Items from a data source
*** Block opens ***
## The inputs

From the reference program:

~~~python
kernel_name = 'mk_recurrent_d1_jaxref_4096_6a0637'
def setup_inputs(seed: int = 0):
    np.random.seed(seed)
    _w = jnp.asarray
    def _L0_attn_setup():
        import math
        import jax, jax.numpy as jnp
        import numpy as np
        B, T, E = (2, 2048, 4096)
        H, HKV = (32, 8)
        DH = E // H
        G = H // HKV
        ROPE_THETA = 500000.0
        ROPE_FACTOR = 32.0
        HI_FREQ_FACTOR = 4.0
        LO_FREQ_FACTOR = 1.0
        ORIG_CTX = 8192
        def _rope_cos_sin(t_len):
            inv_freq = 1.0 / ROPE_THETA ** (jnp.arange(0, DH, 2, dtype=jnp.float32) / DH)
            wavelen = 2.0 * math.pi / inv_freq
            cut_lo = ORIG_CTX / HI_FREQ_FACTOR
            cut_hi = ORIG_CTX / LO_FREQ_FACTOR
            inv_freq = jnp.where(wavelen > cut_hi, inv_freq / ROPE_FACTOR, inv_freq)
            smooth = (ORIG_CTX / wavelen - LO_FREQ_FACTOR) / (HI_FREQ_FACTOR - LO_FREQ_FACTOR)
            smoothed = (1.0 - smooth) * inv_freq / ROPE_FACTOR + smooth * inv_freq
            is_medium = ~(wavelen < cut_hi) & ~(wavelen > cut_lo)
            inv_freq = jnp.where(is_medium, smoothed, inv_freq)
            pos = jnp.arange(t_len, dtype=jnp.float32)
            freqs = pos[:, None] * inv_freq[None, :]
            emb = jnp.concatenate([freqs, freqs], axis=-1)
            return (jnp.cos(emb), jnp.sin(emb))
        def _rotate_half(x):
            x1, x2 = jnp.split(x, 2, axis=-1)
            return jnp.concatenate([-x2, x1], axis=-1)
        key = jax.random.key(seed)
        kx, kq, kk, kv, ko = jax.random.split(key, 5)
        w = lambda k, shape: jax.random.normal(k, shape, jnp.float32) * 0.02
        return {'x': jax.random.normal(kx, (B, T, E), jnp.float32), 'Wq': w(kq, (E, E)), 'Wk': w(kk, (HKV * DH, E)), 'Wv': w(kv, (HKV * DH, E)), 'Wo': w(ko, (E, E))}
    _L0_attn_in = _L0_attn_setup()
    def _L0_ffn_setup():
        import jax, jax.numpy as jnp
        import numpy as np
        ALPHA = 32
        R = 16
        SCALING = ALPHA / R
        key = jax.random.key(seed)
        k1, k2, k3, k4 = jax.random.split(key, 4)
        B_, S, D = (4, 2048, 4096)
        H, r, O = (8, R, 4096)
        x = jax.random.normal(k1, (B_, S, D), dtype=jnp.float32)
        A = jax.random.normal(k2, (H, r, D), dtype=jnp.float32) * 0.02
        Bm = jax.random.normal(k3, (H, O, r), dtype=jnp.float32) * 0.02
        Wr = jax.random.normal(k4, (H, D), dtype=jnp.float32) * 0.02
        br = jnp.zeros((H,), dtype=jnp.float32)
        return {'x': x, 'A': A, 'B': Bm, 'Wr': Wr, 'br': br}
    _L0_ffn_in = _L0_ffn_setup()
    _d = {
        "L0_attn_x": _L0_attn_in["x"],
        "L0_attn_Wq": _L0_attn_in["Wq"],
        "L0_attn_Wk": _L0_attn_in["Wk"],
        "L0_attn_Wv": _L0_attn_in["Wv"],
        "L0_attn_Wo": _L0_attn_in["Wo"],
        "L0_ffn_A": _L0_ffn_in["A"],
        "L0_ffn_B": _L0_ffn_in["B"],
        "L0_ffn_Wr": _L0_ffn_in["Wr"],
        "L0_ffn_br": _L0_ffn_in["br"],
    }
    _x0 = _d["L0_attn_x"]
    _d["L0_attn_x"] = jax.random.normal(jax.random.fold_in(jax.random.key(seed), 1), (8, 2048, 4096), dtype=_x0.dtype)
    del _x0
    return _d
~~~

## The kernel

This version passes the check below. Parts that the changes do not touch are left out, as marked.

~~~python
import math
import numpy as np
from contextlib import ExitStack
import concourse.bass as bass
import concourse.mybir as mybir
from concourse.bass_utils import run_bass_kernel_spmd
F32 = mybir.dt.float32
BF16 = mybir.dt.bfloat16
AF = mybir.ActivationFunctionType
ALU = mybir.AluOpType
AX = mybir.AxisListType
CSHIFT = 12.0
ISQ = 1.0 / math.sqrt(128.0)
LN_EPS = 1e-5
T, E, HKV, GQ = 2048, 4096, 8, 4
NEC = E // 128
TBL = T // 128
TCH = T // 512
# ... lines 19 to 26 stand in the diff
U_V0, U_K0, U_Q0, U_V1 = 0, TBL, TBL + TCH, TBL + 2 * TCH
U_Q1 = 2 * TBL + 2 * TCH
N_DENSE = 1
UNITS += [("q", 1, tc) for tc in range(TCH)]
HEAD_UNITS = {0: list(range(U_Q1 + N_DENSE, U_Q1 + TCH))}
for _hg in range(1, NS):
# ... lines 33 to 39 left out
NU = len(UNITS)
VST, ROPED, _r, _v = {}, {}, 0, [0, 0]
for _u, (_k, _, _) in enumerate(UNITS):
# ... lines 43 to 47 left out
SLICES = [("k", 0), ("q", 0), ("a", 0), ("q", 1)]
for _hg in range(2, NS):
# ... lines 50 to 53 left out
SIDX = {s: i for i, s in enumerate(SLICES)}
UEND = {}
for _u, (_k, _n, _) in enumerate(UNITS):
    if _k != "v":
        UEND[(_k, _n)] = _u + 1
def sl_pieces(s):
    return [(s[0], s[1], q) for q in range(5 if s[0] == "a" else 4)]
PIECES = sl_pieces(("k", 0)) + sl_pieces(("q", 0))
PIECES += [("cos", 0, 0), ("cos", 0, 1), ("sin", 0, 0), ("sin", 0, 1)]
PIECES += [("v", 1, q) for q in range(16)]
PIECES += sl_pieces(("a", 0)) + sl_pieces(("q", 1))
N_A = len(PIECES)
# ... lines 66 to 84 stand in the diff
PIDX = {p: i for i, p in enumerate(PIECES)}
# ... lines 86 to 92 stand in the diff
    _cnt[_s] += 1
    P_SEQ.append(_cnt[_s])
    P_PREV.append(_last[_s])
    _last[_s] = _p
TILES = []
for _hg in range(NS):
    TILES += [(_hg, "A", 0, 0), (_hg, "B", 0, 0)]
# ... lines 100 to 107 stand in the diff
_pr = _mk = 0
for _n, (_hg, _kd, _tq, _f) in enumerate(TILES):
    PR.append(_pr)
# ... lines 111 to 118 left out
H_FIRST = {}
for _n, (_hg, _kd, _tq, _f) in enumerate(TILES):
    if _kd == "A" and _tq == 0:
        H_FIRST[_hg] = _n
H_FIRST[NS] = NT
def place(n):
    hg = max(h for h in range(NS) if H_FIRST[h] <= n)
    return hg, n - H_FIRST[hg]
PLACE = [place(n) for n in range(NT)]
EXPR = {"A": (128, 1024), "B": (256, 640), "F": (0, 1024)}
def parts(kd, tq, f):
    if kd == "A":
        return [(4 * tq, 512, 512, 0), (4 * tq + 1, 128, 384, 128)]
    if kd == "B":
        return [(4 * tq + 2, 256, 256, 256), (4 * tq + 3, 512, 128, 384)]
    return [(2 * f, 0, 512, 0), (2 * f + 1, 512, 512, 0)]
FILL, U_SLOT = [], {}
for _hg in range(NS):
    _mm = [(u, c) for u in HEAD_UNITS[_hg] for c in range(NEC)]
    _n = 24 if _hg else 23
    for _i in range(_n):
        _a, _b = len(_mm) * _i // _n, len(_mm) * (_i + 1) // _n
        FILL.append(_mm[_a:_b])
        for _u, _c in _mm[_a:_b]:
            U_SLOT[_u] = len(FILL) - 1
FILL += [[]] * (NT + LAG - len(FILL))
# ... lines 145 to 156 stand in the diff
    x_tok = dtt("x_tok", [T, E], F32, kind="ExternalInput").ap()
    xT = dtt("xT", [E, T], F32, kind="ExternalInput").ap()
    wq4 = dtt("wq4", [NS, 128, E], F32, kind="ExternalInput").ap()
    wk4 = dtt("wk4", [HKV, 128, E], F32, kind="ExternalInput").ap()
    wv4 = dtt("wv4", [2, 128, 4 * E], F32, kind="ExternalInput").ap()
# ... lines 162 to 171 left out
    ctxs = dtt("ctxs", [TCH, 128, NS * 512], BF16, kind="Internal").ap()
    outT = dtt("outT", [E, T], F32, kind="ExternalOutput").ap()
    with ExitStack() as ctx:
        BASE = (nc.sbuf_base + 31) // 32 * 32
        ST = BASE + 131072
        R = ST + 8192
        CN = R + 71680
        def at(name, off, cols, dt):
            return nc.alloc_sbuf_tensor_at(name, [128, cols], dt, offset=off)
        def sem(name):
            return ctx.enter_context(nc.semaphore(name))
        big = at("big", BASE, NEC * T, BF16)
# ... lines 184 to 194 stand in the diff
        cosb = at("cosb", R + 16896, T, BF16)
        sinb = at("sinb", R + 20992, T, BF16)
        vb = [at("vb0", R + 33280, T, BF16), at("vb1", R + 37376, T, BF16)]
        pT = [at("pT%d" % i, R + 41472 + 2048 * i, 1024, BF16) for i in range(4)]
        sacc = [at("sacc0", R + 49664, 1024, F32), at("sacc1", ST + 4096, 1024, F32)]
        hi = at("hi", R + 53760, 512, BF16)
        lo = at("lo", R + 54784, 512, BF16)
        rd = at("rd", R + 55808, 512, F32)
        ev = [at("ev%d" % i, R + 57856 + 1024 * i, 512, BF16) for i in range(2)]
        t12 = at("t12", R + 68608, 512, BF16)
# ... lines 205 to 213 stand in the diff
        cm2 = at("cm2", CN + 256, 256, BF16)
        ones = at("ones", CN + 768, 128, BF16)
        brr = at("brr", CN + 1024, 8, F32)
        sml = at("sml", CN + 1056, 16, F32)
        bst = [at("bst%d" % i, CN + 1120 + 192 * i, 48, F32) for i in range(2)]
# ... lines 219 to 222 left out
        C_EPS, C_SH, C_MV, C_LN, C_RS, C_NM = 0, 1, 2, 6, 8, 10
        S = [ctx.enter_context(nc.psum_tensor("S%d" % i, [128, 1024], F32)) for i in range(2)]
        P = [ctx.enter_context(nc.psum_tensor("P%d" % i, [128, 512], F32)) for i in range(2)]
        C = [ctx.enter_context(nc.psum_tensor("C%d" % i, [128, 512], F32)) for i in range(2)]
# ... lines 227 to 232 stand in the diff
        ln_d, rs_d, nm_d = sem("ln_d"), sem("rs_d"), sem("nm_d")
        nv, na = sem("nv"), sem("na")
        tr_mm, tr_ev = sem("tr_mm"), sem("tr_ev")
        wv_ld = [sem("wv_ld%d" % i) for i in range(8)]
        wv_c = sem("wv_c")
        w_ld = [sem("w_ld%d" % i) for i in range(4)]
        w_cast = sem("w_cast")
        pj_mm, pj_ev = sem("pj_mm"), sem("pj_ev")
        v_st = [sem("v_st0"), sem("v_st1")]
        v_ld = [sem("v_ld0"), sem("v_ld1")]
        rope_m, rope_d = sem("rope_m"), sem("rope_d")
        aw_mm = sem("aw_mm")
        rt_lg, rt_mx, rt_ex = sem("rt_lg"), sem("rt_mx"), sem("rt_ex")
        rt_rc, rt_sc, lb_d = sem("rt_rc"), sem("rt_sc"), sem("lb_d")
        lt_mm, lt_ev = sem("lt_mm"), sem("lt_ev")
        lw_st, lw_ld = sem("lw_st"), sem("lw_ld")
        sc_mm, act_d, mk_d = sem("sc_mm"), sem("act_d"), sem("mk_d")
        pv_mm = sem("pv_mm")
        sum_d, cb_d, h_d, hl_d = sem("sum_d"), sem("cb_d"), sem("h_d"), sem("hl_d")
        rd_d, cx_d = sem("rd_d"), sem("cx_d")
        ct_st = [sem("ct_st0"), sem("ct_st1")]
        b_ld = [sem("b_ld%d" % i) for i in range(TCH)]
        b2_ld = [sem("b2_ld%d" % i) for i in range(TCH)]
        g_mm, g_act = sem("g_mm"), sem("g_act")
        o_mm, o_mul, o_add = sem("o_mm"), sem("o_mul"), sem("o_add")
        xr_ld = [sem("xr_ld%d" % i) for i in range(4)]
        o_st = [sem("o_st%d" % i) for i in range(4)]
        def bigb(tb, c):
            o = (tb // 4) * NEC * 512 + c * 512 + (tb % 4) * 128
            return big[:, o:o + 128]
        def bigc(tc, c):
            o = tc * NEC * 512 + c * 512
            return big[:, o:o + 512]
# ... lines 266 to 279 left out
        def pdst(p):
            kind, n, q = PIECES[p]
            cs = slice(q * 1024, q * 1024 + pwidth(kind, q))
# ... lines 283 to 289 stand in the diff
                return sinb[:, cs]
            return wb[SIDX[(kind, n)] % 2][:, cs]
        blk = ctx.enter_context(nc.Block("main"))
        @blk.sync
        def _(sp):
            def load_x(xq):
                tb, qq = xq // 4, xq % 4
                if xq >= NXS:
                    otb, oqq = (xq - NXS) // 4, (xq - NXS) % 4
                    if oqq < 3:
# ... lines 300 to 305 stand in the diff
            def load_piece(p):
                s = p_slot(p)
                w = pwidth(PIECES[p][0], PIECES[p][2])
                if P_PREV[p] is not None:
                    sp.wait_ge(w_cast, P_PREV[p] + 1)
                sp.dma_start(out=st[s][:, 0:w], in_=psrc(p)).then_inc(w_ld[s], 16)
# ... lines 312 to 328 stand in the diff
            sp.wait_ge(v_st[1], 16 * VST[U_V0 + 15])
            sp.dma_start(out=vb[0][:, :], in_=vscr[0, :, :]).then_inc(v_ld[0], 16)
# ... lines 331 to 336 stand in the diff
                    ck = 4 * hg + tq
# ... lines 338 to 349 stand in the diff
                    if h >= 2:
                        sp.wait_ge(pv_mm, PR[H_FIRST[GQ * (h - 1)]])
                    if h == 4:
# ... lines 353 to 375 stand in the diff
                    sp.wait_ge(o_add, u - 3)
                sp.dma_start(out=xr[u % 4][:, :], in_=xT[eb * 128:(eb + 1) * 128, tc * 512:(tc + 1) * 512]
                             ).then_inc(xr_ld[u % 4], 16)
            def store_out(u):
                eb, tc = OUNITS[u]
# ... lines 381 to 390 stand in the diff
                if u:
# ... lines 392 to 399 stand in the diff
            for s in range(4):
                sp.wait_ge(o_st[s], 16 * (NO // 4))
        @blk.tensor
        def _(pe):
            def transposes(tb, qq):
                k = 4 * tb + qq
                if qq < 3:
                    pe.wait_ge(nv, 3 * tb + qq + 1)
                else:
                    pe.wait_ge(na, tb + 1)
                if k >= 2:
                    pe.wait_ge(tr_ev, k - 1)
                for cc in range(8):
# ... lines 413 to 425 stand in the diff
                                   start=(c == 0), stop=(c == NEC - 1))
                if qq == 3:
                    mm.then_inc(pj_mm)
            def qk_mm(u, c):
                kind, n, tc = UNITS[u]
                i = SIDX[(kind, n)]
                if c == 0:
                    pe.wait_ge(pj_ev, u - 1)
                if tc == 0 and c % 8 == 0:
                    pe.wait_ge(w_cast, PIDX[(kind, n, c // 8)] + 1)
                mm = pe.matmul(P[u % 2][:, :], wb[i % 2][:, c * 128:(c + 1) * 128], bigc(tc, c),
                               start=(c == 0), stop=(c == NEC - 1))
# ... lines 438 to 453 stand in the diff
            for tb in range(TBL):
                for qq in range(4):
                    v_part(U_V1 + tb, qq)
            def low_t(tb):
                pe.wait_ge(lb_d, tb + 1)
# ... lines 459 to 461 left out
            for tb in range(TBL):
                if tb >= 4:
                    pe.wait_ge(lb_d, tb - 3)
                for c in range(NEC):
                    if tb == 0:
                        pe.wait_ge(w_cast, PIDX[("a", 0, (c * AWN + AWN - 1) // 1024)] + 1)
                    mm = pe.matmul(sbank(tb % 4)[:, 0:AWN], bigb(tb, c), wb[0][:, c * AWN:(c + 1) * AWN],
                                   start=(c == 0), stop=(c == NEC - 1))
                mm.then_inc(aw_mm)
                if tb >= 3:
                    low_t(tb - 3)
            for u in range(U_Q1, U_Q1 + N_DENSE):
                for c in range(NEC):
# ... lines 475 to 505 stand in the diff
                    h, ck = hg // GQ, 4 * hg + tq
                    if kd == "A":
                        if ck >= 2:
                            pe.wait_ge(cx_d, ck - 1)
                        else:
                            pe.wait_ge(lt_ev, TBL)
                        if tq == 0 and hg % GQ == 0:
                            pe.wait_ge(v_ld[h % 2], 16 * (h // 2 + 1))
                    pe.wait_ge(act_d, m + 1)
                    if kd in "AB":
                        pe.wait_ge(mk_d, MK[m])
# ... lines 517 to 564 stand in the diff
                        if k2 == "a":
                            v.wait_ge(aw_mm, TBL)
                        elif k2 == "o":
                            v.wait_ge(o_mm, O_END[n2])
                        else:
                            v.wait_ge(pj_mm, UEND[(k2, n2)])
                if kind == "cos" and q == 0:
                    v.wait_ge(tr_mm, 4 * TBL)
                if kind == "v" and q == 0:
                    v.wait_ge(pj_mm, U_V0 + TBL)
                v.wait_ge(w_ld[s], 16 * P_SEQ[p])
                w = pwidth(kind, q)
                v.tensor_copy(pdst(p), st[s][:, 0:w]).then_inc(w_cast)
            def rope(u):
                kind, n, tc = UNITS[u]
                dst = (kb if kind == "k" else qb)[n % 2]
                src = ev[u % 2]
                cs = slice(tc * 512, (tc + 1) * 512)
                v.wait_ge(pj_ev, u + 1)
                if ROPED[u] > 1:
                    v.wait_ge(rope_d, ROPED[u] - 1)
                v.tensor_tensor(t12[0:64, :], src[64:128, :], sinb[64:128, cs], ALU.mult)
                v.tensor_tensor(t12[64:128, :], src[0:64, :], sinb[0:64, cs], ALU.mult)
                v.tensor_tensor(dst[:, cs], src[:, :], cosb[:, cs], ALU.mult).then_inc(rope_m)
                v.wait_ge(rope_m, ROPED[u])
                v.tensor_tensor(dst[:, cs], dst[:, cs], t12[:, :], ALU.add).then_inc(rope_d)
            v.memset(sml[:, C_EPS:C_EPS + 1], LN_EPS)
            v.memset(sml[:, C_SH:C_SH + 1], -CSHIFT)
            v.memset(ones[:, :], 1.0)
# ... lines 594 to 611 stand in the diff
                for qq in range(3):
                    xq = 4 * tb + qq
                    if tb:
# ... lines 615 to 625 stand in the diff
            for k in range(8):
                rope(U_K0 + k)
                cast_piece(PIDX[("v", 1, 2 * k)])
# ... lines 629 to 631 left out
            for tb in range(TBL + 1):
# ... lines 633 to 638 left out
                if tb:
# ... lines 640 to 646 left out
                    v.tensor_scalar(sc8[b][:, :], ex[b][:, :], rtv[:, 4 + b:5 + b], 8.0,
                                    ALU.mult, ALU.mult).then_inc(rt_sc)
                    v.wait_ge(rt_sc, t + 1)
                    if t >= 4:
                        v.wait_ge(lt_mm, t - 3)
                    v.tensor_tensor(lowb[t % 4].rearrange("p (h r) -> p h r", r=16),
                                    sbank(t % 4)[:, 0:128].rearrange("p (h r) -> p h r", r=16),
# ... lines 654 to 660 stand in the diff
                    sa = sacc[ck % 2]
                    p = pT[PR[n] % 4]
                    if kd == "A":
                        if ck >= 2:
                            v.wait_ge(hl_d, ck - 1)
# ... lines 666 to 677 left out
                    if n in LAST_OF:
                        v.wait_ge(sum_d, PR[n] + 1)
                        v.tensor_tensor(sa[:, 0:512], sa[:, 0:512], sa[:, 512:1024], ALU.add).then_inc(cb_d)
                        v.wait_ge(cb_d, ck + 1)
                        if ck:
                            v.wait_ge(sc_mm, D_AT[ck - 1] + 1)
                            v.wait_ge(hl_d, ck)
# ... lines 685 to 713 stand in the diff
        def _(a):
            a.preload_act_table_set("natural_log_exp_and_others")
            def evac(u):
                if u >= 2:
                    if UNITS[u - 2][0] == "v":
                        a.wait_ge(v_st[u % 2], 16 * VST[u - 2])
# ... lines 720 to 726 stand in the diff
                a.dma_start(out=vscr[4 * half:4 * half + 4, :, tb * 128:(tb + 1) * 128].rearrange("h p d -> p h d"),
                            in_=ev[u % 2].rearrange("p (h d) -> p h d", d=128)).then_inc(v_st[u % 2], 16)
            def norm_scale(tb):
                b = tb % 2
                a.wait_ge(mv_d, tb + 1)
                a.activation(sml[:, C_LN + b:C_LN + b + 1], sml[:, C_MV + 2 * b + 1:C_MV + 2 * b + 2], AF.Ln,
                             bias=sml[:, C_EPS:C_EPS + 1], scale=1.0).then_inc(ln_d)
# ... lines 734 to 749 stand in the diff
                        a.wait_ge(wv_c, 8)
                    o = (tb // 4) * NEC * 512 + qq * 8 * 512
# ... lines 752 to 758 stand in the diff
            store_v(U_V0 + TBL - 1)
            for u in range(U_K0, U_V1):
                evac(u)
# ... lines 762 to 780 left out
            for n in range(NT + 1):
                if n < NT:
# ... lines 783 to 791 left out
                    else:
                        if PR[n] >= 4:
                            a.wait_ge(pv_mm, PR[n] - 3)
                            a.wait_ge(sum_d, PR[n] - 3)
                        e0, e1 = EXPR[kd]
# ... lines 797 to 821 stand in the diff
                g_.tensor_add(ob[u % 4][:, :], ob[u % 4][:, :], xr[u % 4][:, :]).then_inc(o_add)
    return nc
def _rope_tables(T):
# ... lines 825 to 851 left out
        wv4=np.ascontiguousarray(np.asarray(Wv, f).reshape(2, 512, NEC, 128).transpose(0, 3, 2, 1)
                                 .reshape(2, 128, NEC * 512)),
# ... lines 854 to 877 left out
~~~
*** Block closes ***
## ACTION ITEM
Output only an exact transcription of the lines above from the one with "v.wait_ge(rt_sc, t + 1)" up to and including the one with "# ... lines 720 to 726 stand in the diff".

## COMPLETED EXERCISE
                    v.wait_ge(rt_sc, t + 1)
                    if t >= 4:
                        v.wait_ge(lt_mm, t - 3)
                    v.tensor_tensor(lowb[t % 4].rearrange("p (h r) -> p h r", r=16),
                                    sbank(t % 4)[:, 0:128].rearrange("p (h r) -> p h r", r=16),
# ... lines 654 to 660 stand in the diff
                    sa = sacc[ck % 2]
                    p = pT[PR[n] % 4]
                    if kd == "A":
                        if ck >= 2:
                            v.wait_ge(hl_d, ck - 1)
# ... lines 666 to 677 left out
                    if n in LAST_OF:
                        v.wait_ge(sum_d, PR[n] + 1)
                        v.tensor_tensor(sa[:, 0:512], sa[:, 0:512], sa[:, 512:1024], ALU.add).then_inc(cb_d)
                        v.wait_ge(cb_d, ck + 1)
                        if ck:
                            v.wait_ge(sc_mm, D_AT[ck - 1] + 1)
                            v.wait_ge(hl_d, ck)
# ... lines 685 to 713 stand in the diff
        def _(a):
            a.preload_act_table_set("natural_log_exp_and_others")
            def evac(u):
                if u >= 2:
                    if UNITS[u - 2][0] == "v":
                        a.wait_ge(v_st[u % 2], 16 * VST[u - 2])
# ... lines 720 to 726 stand in the diff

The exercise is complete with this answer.